Healed by our inner fish?

The “gifts” passed down to us by our ancestors are sometimes more, sometimes less flattering - mom's skeptical spirit, dad's sense of duty, but then also: granddad's unfavorably large nose. Traits can help us, or stand in our way depending on how well they are adapted to (and liked by) the people, the environment around us. While the purpose of grandpa's nose remains puzzling, some inherited traits are unambiguously helpful. For example, our body's intriguing ability to avoid infections after we bite our tongue. Our mouth, and digestive tract environment is a rich biotope for microorganisms. Any epithelial damage to the linings of our digestive tract exposes the inside of our tissues to an army of malicious invaders. Although such damage occurs frequently during normal digestive activity (and may be enforced by certain epithelial diseases), it rarely causes infection unless we already suffer from serious immunodeficiency. The mucosal surfaces of our body cavities, unlike our “dry” epidermis, are all covered by liquid. They heal faster and with less inflammation and scarring compared to our outside shell [1–3]. Rapid epithelial healing is one of the most primitive and effective ways to keep pathogens out of our body. Although the correlation between the presence of a liquid layer and rapid, i.e., “privileged,” healing is conspicuous, causal connections between these two concepts have been little investigated, apparently for all the right reasons: dry epidermal wounds also heal, thus a liquid layer cannot be so important. However, this thinking somewhat neglects the evolutionary history of epithelial surfaces. Liquid covered epithelia are the more ancient barrier structures and constitute the largest part of our total surface area. By contrast, healing in the absence of environmental liquid is an evolutionary relatively new invention, which presumably evolved together with reptile life on land. Did the outer parts of our epithelial surfaces simply had to “re-learn” healing without liquid, and how may environmental liquids enhance healing?

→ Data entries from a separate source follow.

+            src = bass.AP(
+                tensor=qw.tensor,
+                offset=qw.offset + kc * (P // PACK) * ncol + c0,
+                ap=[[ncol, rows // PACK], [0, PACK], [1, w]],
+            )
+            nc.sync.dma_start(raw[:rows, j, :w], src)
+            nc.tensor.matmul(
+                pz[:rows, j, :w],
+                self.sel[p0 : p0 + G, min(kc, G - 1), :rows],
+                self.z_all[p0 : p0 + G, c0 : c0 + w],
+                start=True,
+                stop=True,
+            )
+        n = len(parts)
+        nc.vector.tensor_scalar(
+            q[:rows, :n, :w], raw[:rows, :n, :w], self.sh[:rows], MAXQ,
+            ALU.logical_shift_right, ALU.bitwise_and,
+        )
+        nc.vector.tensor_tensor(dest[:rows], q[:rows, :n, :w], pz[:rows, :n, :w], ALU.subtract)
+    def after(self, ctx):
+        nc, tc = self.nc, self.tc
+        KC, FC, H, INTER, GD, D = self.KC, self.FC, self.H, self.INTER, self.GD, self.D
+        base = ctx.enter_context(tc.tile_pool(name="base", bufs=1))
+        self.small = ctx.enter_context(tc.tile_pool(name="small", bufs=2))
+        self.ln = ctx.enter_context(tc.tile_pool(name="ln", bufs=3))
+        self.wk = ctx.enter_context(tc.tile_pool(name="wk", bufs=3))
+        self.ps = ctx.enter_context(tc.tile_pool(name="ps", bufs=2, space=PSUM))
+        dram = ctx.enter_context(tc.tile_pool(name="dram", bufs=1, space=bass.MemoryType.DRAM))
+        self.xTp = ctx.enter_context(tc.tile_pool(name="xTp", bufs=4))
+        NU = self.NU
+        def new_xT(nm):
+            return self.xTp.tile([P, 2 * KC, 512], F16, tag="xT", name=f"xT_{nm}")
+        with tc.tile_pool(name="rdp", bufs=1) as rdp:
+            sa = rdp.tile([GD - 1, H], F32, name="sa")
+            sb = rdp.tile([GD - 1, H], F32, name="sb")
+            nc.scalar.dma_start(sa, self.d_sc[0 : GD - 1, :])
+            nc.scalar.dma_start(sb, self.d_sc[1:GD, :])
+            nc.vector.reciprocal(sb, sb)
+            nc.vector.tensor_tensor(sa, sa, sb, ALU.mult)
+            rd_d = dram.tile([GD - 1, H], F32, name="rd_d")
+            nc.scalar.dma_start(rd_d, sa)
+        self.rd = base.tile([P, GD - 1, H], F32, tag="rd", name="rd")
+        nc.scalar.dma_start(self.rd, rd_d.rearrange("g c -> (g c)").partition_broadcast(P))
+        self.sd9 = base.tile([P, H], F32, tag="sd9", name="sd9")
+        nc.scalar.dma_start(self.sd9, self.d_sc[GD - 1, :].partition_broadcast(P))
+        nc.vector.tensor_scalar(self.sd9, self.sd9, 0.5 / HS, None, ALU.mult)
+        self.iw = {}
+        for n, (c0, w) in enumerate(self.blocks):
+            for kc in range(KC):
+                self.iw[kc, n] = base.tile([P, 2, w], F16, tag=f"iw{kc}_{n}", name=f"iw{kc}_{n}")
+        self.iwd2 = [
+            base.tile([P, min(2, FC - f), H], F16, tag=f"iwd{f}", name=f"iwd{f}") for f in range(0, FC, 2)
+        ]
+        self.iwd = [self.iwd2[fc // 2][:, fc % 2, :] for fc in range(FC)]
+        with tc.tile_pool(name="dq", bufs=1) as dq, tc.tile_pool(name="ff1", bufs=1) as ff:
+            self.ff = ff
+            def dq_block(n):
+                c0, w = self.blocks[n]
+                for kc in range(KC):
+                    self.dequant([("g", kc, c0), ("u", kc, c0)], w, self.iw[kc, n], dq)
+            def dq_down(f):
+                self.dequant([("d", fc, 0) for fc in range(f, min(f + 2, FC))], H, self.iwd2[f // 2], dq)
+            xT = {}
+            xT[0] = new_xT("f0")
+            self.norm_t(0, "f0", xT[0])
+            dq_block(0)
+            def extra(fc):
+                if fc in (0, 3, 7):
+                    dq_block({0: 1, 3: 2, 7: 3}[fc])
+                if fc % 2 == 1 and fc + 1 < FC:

Privileged healing is best studied in animals that still live in the environment where this mechanism once evolved: water. Over the last decades, a couple of studies in aquatic organisms have suggested a crucial contribution of the external liquid environment to epithelial healing [4]. One convenient laboratory model is to injure the tail fin of a larval zebrafish. This results in rapid recruitment of leukocytes and wound closure, followed by slower regeneration. Although this response has been long known, it has remained unclear how the tissue detects the wound [4]. Zebrafish are freshwater animals that live in a low osmolarity solution. Upon epithelial breaching, environmental liquid enters the fish tissue to dilute out interstitial osmolytes, which leads to local cell swelling. This swelling appears to play a central role in wound detection; if it is blocked by immersing the fish within a medium that is adjusted to the osmolarity of interstitial fluid, the wound is detected much less well, and healing and leukocyte recruitment is delayed [5,6].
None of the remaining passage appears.